“Image Generators With Conditionally-Independent Pixel Synthesis”, Ivan Anokhin, Kirill Demochkin, Taras Khakhulin, Gleb Sterkin, Victor Lempitsky, Denis Korzhenkov2020-11-27 (, ; backlinks; similar)⁠:

[cf. Stanley2007/Mordvintsev et al 2018/Ha2016 on CPPNs, COCO-GAN, NeRF] Existing image generator networks rely heavily on spatial convolutions and, optionally, self-attention blocks in order to gradually synthesize images in a coarse-to-fine manner.

Here, we present a new architecture for image generators [Conditionally-Independent Pixel Synthesis (CIPS)], where the color value at each pixel is computed independently given the value of a random latent vector and the coordinate of that pixel. [A single-pixel GAN!] No spatial convolutions or similar operations that propagate information across pixels are involved during the synthesis…In total, its backbone contains 15 fully-connected layers [45.9m parameters]. [Otherwise StyleGAN 2-like—note StyleGAN was already unusual for its deep stack of MLP layers processing the z → w embedding.]

We analyze the modeling capabilities of such generators when trained in an adversarial fashion, and observe the new generators to achieve similar generation quality to state-of-the-art convolutional generators.

We also investigate several interesting properties unique to the new architecture. [It can take in arbitrary-shaped images like cylinders & generate arbitrary-sized or interpolated images, while using fixed memory per pixel in both training/sampling, and anytime (‘foveated’) results.]

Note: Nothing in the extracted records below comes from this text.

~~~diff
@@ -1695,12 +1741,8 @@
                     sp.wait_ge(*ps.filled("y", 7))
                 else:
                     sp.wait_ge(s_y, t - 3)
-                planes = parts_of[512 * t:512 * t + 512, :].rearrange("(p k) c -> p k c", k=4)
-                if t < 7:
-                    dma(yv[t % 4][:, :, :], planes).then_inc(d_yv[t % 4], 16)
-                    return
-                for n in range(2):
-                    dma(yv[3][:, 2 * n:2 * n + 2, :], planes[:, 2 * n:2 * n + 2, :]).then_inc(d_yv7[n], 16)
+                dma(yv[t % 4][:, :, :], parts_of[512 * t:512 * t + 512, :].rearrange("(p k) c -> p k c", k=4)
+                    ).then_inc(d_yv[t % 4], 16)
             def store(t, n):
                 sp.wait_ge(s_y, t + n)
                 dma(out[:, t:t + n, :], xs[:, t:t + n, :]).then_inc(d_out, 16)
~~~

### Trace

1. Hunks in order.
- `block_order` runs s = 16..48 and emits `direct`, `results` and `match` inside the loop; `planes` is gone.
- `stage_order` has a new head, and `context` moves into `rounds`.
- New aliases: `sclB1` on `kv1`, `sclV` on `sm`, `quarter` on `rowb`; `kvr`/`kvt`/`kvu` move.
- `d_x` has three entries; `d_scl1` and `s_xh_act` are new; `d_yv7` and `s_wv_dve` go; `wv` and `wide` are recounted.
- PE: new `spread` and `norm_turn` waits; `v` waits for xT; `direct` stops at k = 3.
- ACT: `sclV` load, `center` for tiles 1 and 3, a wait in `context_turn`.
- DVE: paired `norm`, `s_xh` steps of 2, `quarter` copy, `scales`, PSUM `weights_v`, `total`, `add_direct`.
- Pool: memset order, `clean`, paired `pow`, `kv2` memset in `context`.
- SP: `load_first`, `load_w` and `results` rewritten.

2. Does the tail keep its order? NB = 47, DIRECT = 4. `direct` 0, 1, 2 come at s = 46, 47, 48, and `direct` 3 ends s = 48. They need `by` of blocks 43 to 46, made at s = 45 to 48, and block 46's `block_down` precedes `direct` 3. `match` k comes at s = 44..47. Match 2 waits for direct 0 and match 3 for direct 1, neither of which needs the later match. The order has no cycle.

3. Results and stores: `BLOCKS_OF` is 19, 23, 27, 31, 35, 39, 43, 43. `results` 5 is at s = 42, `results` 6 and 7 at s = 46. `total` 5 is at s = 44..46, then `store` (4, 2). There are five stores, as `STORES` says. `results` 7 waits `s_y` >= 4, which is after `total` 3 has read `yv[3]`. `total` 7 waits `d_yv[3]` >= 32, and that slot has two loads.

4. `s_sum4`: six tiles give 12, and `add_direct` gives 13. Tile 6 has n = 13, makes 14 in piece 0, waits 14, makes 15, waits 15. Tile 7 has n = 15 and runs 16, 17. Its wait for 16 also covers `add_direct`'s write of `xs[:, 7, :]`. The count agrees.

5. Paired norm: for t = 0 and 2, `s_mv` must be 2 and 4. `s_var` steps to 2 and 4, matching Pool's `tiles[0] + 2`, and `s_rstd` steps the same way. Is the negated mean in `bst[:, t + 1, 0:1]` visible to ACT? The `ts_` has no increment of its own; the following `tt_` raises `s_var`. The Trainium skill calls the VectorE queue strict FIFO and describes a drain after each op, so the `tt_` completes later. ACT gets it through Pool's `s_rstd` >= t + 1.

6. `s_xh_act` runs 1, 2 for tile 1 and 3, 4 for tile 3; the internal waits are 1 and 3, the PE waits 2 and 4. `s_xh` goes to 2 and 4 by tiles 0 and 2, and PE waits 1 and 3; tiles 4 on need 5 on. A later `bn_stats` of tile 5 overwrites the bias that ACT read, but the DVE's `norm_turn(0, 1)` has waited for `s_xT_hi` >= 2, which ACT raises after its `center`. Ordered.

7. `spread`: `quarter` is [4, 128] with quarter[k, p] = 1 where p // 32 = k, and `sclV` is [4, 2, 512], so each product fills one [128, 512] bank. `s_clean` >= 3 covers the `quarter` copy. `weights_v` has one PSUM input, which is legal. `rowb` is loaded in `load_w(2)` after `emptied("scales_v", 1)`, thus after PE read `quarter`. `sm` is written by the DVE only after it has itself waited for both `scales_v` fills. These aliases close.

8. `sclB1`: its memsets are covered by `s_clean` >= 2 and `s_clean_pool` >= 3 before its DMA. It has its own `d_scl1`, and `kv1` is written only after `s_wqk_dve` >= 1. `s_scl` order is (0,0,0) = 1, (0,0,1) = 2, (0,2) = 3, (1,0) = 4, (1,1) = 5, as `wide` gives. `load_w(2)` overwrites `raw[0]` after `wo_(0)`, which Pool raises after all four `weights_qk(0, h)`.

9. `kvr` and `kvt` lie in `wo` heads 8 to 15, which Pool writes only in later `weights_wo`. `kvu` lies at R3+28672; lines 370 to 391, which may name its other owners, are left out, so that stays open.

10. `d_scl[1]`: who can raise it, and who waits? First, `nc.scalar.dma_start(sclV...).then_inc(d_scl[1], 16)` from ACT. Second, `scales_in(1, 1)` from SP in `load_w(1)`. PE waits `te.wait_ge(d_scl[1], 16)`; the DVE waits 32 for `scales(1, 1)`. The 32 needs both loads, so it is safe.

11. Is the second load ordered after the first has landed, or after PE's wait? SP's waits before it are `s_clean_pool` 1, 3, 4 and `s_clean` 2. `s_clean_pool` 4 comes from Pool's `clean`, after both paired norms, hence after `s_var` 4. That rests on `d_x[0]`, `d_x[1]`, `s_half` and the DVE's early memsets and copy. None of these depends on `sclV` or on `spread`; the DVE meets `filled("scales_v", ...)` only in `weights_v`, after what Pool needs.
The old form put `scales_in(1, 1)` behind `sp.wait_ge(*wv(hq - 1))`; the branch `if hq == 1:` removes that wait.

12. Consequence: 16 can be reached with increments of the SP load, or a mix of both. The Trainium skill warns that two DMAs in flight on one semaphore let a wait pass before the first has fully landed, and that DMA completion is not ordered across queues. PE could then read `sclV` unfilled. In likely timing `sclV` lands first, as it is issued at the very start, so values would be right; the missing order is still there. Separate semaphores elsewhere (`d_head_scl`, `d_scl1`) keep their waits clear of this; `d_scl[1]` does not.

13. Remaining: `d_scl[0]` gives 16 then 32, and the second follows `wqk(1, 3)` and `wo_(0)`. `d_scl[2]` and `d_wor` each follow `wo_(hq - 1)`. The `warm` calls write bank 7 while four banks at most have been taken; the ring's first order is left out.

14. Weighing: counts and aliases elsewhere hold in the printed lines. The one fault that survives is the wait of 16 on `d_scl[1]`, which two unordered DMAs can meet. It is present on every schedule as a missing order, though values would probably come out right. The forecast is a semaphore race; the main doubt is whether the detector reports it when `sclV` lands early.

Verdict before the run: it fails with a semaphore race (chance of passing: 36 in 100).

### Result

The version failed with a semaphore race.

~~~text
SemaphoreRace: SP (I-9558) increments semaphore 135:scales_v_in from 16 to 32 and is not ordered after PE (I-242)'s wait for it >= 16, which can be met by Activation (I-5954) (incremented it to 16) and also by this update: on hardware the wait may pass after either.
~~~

Figure 2: The Conditionally-Independent Pixel Synthesis (CIPS) generator architecture. Top: the generation pipeline, in which the coordinates (x, y) of each pixel are encoded (yellow) and processed by a fully-connected (FC) network with weights, modulated with a latent vector w, shared for all pixels. The network returns the RGB value of that pixel. Bottom: The architecture of a modulated fully-connected layer (ModFC). Note: our default configuration also includes skip connections to the output (not shown here).